Configuring Your Setup: Example config.json
for Windows Users
To configure your system for the best performance and integration, use the following config.json
example tailored for Windows users:
{
"models": [
{
"title": "LM Studio",
"provider": "lmstudio",
"model": "llama2-7b"
}
],
"customCommands": [
{
"name": "test",
"prompt": "{{{ input }}}\n\nWrite a comprehensive set of unit tests for the selected code. It should setup, run tests that check for correctness including important edge cases, and teardown. Ensure that the tests are complete and sophisticated. Give the tests just as chat output, don't edit any file.",
"description": "Write unit tests for highlighted code"
}
],
"tabAutocompleteModel": {
"title": "Starcoder2 3b",
"model": "second-state/StarCoder2-3B-GGUF/starcoder2-3b-Q8_0.gguf",
"provider": "lmstudio"
},
"contextProviders": [
{
"name": "code",
"params": {}
},
{
"name": "docs",
"params": {}
},
{
"name": "diff",
"params": {}
},
{
"name": "terminal",
"params": {}
},
{
"name": "problems",
"params": {}
},
{
"name": "folder",
"params": {}
},
{
"name": "codebase",
"params": {}
}
],
"slashCommands": [
{
"name": "edit",
"description": "Edit selected code"
},
{
"name": "comment",
"description": "Write comments for the selected code"
},
{
"name": "share",
"description": "Export the current chat session to markdown"
},
{
"name": "cmd",
"description": "Generate a shell command"
},
{
"name": "commit",
"description": "Generate a git commit message"
}
],
"embeddingsProvider": {
"provider": "transformers.js"
}
}
This configuration file sets up various aspects of your local environment, including model settings, context providers, and custom commands. It is crucial for tailoring your development environment to effectively use the tools and features discussed in this article.

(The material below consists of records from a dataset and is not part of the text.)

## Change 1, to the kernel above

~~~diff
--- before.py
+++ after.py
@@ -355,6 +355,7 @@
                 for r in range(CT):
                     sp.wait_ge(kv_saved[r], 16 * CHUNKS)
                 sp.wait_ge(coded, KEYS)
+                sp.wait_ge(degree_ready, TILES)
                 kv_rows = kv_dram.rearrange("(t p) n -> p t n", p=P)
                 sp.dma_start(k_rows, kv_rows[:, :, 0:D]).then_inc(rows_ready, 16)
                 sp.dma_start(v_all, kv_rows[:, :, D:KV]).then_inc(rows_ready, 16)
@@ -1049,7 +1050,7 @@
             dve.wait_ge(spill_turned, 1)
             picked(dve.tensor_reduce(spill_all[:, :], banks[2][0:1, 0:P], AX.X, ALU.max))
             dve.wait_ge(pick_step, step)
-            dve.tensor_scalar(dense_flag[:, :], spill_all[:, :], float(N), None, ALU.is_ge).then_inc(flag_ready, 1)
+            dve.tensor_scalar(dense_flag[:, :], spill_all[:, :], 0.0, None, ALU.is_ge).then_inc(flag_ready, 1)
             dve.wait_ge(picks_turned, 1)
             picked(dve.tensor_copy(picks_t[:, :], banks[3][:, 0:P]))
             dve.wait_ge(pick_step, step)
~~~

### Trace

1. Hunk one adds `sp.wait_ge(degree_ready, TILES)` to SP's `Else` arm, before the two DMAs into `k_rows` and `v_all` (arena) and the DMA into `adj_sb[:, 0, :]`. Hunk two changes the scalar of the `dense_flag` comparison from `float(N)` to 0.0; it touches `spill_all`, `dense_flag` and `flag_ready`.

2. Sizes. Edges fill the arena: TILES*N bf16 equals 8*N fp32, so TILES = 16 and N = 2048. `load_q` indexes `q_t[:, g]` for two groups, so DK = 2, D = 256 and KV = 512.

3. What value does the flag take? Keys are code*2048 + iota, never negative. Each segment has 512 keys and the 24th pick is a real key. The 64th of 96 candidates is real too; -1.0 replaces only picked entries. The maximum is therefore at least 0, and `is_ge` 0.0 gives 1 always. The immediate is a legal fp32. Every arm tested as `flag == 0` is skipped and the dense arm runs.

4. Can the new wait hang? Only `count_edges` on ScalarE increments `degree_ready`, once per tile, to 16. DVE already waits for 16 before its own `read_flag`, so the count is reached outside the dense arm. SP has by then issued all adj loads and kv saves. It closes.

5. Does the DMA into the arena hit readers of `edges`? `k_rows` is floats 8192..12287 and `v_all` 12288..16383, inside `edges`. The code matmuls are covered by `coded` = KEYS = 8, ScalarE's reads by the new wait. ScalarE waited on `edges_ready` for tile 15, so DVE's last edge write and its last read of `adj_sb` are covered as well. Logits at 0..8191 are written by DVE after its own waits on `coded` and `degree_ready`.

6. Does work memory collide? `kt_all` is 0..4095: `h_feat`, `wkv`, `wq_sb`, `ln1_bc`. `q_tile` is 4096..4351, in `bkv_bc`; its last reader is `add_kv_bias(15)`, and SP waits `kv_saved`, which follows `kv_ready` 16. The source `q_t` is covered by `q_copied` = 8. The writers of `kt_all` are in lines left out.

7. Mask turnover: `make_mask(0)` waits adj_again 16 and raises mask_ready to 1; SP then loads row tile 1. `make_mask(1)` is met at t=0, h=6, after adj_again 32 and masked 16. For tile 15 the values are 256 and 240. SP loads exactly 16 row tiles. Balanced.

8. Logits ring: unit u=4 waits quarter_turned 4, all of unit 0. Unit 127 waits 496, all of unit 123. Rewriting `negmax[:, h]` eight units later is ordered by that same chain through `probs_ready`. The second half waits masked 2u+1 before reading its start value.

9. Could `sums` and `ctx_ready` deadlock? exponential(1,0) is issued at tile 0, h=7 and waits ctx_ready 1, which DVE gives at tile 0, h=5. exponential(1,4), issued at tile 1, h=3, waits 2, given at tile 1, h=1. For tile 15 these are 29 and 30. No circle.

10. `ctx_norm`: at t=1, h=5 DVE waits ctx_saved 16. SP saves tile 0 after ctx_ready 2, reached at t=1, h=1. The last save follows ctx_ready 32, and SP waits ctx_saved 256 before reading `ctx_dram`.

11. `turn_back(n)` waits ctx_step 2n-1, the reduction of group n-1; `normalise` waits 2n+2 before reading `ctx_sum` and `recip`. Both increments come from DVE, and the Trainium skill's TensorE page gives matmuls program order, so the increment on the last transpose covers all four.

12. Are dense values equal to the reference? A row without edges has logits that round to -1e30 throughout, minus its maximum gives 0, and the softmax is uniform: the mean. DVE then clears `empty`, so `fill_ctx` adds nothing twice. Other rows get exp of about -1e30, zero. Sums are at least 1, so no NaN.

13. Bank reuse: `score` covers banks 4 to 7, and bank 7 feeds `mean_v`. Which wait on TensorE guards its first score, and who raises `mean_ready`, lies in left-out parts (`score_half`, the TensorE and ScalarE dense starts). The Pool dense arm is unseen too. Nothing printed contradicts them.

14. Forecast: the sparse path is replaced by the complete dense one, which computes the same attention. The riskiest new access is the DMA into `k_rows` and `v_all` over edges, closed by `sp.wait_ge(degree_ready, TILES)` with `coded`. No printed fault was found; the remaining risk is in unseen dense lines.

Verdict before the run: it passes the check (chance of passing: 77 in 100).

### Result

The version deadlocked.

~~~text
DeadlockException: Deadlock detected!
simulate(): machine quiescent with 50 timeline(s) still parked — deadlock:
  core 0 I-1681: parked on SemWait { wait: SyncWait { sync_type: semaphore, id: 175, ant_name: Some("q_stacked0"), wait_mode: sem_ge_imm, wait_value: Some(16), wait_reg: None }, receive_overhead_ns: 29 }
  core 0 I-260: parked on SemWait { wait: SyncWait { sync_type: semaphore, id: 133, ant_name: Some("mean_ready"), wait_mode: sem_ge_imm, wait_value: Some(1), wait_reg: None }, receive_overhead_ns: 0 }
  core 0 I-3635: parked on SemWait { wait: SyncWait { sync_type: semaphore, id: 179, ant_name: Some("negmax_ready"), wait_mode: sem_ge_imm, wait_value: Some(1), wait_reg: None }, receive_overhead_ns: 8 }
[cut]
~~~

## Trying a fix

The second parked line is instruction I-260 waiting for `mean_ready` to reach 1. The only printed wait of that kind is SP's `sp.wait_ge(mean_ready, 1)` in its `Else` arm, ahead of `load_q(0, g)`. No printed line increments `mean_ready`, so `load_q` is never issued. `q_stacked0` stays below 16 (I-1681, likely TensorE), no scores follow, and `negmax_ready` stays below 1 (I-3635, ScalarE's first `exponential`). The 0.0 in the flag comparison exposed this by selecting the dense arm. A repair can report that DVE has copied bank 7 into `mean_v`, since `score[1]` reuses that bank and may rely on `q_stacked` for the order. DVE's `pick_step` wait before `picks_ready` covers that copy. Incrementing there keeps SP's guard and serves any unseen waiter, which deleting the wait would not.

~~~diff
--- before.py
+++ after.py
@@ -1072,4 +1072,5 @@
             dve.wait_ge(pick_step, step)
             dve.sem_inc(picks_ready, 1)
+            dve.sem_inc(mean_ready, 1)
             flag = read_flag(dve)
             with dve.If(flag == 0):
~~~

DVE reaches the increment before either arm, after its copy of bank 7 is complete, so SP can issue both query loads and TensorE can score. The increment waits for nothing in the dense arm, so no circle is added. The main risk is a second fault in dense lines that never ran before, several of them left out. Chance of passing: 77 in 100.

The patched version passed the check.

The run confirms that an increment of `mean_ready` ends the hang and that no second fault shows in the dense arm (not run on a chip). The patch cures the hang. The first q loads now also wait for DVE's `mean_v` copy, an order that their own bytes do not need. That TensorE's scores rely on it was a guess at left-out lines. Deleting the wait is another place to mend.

Experimenting with External Data Sources
To further enhance your RAG-like system, explore integrating external data sources such as APIs or web scraping mechanisms. This approach can bring real-time information into the retrieval process, adding an additional layer of dynamism and relevance to the model’s outputs.

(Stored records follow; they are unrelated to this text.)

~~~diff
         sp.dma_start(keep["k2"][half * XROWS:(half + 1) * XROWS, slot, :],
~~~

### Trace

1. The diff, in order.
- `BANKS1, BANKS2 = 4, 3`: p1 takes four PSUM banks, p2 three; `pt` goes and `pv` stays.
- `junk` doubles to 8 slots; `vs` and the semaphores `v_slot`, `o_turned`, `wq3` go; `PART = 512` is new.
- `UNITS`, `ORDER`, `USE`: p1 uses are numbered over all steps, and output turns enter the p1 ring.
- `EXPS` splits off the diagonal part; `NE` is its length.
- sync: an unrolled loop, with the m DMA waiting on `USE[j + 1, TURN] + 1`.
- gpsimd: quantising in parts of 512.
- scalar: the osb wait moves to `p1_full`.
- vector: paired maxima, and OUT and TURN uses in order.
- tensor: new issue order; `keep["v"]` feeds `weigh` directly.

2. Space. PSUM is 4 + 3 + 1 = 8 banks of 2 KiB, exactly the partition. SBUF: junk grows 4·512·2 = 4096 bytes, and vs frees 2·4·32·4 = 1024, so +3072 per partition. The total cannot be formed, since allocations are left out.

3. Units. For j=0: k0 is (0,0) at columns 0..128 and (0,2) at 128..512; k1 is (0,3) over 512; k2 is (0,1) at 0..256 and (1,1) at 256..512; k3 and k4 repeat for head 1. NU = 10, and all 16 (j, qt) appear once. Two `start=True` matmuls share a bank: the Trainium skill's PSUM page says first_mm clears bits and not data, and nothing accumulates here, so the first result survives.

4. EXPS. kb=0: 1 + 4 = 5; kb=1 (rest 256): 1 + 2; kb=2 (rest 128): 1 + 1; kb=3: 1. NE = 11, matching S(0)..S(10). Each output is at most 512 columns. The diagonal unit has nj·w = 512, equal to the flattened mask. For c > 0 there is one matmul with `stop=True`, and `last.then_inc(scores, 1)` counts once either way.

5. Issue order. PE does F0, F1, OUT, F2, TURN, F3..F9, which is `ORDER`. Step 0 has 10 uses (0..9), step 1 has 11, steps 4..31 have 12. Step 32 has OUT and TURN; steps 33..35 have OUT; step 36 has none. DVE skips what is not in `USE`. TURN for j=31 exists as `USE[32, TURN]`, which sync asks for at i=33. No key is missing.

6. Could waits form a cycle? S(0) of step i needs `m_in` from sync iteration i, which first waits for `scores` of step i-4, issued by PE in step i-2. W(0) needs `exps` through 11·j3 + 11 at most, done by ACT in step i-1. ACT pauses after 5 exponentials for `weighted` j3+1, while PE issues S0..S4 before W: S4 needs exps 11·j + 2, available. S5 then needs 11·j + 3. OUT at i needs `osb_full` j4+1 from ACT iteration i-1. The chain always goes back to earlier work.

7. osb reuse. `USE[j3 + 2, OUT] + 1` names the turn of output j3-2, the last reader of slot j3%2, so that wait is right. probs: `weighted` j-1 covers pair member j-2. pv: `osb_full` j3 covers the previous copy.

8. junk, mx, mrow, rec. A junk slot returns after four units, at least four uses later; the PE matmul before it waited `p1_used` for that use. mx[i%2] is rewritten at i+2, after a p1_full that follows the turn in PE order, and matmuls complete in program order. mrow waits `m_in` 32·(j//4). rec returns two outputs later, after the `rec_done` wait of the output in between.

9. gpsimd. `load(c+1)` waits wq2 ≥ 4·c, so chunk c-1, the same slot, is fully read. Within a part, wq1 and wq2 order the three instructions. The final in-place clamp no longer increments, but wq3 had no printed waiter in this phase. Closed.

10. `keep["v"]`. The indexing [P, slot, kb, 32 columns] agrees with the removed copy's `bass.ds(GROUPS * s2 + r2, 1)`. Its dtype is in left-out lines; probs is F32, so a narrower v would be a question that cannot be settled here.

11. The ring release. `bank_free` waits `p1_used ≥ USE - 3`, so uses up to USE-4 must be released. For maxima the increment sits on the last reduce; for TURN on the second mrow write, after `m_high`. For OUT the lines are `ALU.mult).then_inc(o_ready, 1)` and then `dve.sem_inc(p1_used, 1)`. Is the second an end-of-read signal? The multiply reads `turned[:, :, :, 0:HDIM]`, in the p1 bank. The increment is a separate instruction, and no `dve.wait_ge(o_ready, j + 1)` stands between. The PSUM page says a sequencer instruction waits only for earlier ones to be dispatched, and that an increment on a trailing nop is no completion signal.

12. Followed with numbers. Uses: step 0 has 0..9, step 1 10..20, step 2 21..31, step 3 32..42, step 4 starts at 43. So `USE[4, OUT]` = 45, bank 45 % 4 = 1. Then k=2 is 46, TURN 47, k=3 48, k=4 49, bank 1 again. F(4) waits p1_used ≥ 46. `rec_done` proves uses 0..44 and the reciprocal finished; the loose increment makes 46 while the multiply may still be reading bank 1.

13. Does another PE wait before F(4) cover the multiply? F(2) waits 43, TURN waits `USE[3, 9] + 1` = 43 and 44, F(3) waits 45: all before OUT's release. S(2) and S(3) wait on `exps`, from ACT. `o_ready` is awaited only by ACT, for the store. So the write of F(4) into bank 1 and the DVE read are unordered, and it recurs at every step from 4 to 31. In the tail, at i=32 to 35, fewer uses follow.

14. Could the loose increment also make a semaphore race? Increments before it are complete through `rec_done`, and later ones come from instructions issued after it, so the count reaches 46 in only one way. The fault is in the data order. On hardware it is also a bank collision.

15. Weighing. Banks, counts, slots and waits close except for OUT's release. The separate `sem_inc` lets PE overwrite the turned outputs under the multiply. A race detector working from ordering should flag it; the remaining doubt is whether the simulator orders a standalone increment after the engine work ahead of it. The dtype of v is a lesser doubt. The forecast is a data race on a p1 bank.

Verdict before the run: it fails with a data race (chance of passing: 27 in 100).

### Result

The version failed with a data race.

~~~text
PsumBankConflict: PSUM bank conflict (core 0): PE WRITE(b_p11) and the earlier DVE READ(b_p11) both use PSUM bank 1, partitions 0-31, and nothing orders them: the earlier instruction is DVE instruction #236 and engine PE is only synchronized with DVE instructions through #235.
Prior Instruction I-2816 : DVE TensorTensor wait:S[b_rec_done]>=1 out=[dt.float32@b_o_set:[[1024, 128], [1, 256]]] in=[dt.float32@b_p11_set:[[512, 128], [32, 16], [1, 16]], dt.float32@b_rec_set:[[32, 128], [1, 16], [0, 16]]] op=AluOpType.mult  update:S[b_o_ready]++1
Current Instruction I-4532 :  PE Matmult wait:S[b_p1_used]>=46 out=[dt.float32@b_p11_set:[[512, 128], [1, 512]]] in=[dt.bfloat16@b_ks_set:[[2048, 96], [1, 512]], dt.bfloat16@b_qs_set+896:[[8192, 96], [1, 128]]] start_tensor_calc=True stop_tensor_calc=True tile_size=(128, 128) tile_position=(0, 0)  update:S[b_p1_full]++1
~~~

- Benefits: By incorporating real-time data, your assistant can provide up-to-date responses that reflect the latest information, making it even more powerful and adaptable.
Conclusion
By enhancing your current Qwen2 7B-based solution with codebase retrieval and context memory, you can evolve it into a more RAG-like system that offers improved accuracy, relevance, and conversational coherence. Your existing setup, combined with the Continue plugin’s retrieval capabilities, provides a strong foundation for building an effective assistant tailored to your development workflow.
Looking ahead, further advancements in open-source LLMs and retrieval technologies will continue to expand the possibilities, making it increasingly feasible to deploy sophisticated, RAG-like solutions on consumer-grade hardware.